Brief
Lines before the one containing "L0_gnn_W2: float32 [1024, 1024]" are to be left out; that line and every line after it, through the last line below, are to be reproduced exactly.

Material for this exercise
┌────────

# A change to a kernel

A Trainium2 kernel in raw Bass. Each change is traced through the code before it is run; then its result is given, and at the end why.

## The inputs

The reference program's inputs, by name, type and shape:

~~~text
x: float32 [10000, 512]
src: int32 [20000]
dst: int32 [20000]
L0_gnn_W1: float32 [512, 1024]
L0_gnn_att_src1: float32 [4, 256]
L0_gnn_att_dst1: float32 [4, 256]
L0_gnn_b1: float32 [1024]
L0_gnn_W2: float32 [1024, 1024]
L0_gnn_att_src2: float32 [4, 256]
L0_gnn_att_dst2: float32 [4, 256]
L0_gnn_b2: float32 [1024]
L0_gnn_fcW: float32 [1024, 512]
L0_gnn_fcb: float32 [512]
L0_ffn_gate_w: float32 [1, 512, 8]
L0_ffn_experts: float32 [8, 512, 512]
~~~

└────────

Your response
L0_gnn_W2: float32 [1024, 1024]
L0_gnn_att_src2: float32 [4, 256]
L0_gnn_att_dst2: float32 [4, 256]
L0_gnn_b2: float32 [1024]
L0_gnn_fcW: float32 [1024, 512]
L0_gnn_fcb: float32 [512]
L0_ffn_gate_w: float32 [1, 512, 8]
L0_ffn_experts: float32 [8, 512, 512]
~~~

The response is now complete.